有価証券報告書-第124期(2023/01/01-2023/12/31)
(3) 人的資本
① 人的資本
当社は、価値創造の源泉である人財を当社の最大の資産であると考え、人財への投資こそが企業価値を高めると強く信じ、「PEOPLE FIRST」の経営理念を掲げ人事制度や施策を進化させ続けてきました。世界中で価値を創出するためには、人財が最も重要な経営資源となります。
企業理念である「BEAUTY INNOVATIONS FOR A BETTER WORLD」を実現し続けていくために、性別や年齢、国籍に関係なく、個々人の違いを認め尊重しあい、新しい価値創造に向けて議論する風土醸成を推進しています。
・「個の力を強くする」
⦅パフォーマンスマネジメント⦆
ビジネスと社員の持続的成長のために、パフォーマンスマネジメントを強化しています。2021年よりグローバルで共通のスキームを導入し、これにより中長期的な業績の向上と社員の成長を図っています。一人ひとりの社員がストレッチした業務アサインメントに挑戦し、それぞれの専門性を高めていきます。
⦅自律的キャリア開発支援⦆
主体的なキャリア開発と専門性を強化するために、2020年から国内資生堂グループ全社員に対しキャリアワークショップやe-learningの実施を行っています。また、社員自身が作成した中長期的なキャリアゴールを描くキャリア・ディベロップメントプラン(CDP)はパフォーマンスマネジメントの一環として扱われ、社員はみずからのキャリア開発にいかす基礎的なビジネススキルや、必要な専門性を高めるさまざまな研修プログラムを自発的に利用できます。
⦅トレーニングプログラム⦆
当社は多様な人財をいかすためにリーダーシップ教育に重点を置いています。
当社の人財育成は「70:20:10の法則」(注)を重視していますが、とりわけトレーニングプログラムは、集中して新しい知見を学ぶ機会であり、優秀な社員と交流しさらに成長意欲を高める機会となります。目的と対象者に応じ、選抜型プログラム・選択型プログラム・必須プログラム、の3種類の研修プログラムを提供しています。
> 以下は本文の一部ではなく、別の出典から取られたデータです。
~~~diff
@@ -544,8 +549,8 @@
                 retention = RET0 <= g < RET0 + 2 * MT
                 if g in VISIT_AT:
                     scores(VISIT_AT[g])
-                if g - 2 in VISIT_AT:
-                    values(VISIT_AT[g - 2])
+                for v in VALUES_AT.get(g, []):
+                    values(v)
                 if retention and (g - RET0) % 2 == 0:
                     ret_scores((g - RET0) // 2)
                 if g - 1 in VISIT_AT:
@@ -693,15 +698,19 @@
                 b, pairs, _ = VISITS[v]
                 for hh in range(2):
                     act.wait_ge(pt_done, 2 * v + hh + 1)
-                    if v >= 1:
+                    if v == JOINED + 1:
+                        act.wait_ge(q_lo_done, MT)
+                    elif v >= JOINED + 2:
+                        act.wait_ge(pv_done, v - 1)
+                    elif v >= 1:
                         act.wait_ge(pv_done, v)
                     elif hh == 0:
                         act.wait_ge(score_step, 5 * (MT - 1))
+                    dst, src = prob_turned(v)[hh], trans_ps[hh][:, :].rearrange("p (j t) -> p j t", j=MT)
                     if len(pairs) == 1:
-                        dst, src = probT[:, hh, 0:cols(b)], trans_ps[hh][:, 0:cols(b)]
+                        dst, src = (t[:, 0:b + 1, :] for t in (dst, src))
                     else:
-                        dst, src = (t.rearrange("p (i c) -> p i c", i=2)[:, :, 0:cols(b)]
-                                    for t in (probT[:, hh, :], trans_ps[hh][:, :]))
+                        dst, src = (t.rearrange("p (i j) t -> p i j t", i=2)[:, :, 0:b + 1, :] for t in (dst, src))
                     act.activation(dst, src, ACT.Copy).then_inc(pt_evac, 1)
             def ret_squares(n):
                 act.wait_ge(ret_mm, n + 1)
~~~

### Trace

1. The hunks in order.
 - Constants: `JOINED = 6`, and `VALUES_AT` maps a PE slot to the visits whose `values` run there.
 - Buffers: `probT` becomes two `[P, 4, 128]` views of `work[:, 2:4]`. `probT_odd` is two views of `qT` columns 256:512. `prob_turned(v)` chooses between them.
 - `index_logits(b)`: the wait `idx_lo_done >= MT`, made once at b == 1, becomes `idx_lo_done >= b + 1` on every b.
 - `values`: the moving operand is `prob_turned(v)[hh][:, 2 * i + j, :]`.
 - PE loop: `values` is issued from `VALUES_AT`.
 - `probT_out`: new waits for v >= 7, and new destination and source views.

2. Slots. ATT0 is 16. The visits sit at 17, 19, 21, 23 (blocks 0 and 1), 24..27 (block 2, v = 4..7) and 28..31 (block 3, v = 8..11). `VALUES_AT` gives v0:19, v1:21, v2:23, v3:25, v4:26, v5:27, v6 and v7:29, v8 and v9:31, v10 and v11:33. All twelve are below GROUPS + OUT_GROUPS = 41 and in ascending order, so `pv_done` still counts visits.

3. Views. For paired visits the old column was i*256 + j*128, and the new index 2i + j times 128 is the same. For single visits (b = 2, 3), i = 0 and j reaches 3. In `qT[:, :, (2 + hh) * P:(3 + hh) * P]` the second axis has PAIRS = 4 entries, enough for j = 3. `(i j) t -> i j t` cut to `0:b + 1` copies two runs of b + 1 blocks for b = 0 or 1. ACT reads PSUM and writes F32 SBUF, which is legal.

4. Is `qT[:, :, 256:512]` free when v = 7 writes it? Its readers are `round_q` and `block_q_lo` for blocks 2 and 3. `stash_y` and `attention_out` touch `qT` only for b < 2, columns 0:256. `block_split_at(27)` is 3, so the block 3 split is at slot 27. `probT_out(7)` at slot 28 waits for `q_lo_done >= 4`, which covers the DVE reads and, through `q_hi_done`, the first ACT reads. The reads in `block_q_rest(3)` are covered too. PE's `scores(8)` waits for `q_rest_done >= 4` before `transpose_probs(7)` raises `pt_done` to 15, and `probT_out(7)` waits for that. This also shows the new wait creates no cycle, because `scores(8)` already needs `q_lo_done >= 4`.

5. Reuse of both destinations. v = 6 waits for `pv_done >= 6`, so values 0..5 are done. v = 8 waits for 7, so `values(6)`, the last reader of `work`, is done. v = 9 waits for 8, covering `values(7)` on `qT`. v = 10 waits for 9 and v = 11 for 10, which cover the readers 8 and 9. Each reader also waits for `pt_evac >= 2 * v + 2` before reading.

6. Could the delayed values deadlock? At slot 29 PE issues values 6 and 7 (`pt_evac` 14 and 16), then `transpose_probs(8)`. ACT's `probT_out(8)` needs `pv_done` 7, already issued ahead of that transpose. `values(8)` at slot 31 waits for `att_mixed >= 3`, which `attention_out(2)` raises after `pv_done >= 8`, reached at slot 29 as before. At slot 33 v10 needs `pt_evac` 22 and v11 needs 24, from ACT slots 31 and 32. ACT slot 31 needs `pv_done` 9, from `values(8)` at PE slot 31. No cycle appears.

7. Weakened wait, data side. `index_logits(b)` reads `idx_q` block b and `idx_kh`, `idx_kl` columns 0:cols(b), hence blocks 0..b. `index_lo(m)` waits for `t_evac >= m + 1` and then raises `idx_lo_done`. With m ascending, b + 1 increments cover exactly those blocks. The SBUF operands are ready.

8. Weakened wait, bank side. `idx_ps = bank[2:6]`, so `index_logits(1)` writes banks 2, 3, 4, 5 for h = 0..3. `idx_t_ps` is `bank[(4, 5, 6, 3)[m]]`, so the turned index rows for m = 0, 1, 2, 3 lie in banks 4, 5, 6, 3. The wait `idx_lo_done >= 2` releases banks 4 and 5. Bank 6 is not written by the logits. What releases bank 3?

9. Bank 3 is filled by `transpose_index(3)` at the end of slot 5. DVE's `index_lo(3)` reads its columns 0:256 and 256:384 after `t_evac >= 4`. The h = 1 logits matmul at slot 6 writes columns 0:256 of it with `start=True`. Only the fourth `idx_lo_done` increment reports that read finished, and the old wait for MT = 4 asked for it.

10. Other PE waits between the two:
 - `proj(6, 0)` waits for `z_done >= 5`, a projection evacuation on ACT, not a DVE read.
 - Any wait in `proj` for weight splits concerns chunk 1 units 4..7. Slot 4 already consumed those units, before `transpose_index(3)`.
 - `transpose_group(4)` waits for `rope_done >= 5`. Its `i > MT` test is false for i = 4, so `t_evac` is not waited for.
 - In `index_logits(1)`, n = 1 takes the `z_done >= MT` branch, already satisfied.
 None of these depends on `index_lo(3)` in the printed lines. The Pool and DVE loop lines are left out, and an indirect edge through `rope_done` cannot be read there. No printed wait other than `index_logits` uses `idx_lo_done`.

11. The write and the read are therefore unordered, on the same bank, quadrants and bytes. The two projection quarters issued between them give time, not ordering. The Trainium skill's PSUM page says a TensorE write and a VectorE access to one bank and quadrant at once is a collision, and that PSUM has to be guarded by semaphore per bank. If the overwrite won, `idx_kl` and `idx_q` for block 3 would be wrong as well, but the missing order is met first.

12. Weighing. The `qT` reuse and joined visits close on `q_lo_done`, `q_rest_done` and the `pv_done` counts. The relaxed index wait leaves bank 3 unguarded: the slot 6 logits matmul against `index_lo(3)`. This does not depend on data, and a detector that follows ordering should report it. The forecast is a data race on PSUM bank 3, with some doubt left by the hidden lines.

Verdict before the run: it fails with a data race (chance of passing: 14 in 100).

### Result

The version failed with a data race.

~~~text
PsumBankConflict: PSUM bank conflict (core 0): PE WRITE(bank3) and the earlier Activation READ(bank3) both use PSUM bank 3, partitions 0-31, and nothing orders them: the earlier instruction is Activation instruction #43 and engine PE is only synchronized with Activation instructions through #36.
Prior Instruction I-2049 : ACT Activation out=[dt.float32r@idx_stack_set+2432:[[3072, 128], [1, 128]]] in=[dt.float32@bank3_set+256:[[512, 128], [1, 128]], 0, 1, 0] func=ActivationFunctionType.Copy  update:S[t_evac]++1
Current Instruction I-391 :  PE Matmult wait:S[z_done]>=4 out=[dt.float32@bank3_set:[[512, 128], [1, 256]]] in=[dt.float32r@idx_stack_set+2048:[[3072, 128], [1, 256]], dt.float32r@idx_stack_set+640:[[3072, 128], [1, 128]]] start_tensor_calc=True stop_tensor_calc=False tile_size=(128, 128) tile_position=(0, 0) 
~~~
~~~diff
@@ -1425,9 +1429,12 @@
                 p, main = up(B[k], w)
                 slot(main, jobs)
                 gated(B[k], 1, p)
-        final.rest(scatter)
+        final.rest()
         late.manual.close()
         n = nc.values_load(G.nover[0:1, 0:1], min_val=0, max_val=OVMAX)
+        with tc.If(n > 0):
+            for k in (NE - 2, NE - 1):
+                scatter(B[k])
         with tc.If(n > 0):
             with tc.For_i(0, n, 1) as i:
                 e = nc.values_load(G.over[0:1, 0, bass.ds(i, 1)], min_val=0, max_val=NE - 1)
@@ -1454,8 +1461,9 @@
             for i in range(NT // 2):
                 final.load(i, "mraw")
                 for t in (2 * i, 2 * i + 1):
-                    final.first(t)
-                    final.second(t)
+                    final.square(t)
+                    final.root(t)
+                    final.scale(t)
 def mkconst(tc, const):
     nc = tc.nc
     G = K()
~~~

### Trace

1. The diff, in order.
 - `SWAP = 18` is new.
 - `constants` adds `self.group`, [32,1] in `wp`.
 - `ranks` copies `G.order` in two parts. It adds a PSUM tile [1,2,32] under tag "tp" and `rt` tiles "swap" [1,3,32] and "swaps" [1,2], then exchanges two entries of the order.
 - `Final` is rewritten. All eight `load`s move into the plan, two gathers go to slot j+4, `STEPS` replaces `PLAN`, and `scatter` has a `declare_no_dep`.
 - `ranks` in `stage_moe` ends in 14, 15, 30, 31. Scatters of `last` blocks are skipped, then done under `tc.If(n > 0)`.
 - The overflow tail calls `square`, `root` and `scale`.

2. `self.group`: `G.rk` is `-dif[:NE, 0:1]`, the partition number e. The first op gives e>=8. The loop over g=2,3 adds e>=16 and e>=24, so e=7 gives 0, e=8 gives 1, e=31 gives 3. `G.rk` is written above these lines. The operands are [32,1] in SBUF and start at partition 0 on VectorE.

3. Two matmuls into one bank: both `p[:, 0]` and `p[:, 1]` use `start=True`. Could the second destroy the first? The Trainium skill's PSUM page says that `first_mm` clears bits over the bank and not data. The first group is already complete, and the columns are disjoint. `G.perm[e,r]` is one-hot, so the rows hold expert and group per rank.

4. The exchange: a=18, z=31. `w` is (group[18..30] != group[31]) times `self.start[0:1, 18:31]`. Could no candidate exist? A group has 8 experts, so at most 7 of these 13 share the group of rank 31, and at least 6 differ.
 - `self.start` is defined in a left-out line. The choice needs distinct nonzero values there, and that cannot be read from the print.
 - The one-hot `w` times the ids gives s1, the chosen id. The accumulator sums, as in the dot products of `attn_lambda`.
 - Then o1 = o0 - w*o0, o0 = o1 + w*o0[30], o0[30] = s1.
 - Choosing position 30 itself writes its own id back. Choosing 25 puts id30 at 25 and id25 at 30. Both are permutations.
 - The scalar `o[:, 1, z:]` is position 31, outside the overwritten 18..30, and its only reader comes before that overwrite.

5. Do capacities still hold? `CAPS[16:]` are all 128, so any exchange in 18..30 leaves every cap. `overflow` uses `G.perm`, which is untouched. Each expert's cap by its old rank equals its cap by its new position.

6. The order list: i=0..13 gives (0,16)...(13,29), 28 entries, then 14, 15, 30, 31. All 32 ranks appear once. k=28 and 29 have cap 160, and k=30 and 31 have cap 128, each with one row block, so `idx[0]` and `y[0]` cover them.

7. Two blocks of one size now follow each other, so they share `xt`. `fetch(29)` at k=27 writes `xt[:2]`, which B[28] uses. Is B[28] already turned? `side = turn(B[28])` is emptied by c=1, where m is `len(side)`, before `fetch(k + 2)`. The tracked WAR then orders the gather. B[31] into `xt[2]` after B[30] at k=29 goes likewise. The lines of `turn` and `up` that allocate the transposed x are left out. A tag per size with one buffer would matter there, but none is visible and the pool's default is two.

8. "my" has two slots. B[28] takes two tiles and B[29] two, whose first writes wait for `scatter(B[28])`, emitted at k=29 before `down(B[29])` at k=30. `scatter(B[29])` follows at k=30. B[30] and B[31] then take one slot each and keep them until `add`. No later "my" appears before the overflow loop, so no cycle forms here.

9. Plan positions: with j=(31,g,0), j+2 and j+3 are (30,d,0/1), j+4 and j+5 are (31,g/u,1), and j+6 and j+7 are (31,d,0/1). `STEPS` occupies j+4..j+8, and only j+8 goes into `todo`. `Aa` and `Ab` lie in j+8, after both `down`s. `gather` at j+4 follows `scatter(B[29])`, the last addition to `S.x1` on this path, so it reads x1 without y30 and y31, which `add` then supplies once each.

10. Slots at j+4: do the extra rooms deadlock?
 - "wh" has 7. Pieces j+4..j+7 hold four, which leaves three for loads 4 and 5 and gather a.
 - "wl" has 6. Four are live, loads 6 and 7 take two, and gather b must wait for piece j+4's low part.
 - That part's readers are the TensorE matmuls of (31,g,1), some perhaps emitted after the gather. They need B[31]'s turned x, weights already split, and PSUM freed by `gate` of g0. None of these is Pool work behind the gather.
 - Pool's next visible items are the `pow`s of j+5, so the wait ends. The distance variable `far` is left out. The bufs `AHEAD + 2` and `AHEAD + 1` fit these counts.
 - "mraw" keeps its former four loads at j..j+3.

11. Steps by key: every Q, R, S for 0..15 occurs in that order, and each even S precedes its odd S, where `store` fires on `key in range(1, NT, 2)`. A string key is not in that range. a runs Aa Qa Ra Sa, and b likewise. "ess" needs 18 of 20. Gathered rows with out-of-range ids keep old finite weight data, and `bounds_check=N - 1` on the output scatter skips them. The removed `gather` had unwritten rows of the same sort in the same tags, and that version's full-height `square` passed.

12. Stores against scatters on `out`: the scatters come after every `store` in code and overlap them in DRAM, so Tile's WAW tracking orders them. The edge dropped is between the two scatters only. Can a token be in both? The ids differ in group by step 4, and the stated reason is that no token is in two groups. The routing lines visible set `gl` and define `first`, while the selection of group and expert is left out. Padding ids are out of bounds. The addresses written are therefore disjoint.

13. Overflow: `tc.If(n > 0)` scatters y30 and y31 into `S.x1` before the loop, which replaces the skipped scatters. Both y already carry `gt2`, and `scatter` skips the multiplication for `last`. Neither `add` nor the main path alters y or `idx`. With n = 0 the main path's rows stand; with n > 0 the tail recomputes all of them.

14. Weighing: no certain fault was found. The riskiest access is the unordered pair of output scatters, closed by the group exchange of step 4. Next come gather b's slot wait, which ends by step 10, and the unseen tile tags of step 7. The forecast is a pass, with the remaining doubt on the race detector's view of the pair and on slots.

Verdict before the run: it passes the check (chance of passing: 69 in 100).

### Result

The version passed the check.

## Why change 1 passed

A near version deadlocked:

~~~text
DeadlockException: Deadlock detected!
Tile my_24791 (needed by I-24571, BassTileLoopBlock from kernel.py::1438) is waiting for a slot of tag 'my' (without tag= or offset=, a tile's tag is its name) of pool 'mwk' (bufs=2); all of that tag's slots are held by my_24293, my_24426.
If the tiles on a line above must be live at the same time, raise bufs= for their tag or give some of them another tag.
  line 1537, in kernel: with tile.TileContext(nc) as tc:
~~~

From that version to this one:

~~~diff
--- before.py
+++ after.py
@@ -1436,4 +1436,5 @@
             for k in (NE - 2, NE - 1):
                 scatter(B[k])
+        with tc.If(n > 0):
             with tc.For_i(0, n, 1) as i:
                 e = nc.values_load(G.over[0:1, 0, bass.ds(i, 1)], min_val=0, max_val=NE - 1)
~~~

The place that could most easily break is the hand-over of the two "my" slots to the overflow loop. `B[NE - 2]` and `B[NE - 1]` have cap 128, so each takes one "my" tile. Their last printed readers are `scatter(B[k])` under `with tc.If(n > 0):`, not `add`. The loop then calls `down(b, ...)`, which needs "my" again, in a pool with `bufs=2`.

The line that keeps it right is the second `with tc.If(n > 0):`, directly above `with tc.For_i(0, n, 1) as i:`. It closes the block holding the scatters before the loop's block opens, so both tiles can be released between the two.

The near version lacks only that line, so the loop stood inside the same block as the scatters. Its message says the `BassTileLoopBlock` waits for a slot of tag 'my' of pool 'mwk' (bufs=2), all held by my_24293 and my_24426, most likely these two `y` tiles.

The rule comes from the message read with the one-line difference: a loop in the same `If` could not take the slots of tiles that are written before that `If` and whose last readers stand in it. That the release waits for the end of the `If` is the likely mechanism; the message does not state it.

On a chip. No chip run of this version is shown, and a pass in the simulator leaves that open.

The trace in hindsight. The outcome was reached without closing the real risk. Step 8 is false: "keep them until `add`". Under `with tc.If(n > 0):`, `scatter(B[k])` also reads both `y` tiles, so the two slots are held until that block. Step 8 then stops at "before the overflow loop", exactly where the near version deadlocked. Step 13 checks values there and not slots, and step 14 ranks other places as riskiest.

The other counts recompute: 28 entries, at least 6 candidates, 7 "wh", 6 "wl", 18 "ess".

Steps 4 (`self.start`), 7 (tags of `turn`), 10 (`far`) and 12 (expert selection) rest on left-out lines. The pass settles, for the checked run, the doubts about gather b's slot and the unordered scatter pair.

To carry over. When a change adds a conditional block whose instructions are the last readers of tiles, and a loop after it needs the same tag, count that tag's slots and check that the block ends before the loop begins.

(注)人が成長する際には、業務経験から70%、他者との関わりから20%、トレーニングや自己学習から10%の割合で学ぶという法則。
当社におけるトレーニングプログラム体系
社員が専門性を高めるために、自律的な学習を推奨するラーニングプラットフォームとしてLinkedIn Learningを導入し、グローバルに働く社員が同じプラットフォームで受講できるよう展開しています。
⦅選抜型プログラム⦆
戦略的タレント育成を目的に、資生堂グループ各領域の幹部候補社員に対しては、グローバル共通の教育体系Shiseido Leadership Academyにおいて能力開発と国と地域を越えたネットワークの構築を促しています。Shiseido Leadership Academyでは選抜された次世代リーダーに外部ビジネススクールと提携したプログラムを提供し、リーダーシップや経営スキルを学びます。また女性リーダー育成にも力を入れており、優秀な女性社員が自身や周囲のアンコンシャスバイアス(無意識の思い込みや偏見)から自由になるための「NEXT LEADERSHIP SESSION for WOMEN」を2017年から毎年実施しています。
次世代を担う経営リーダーを育成する施設「Shiseido Future University」を、創業の地である銀座に2023年11月にオープンしました。「Shiseido Future University」は、資生堂ならではの価値創造とイノベーションを創出するために、ビューティーカンパニーにふさわしい美への感性や心の豊かさ、最先端のグローバルレベルのビジネス知見を合わせもったリーダーの育成を目指しています。国内外グループ会社から選抜された次世代の経営リーダーとなる人財を中心に、みずからビジョンを描き、長期的な視点で企業価値を高め、変革を実現する突き抜けた経営リーダーへの人材開発を行います。

⦅選択型プログラム⦆
社員が高いパフォーマンスを発揮し自律的なキャリアを形成するよう、みずから手を挙げて受講することができる選択型プログラムを実施しています。日本国内では、職種を問わない基礎的なビジネススキル研修や、高い向上心を持つ若手社員を対象としたMBA派遣のほか、それぞれの専門領域でさらに専門性を高めるためのセールスアカデミーやマーケティングアカデミーなどを実施しています。
⦅必須プログラム⦆
新入社員研修や3年目研修、新任職制マネージャー研修など、キャリア形成の節目となるタイミングで、必須プログラムを提供しています。リーダー(職制マネージャー)に対してはマネージャートレーニングやマネージャーワークショップでマネジメントスキルの研修を強化し、公正な評価と各部門での人財育成に努めています。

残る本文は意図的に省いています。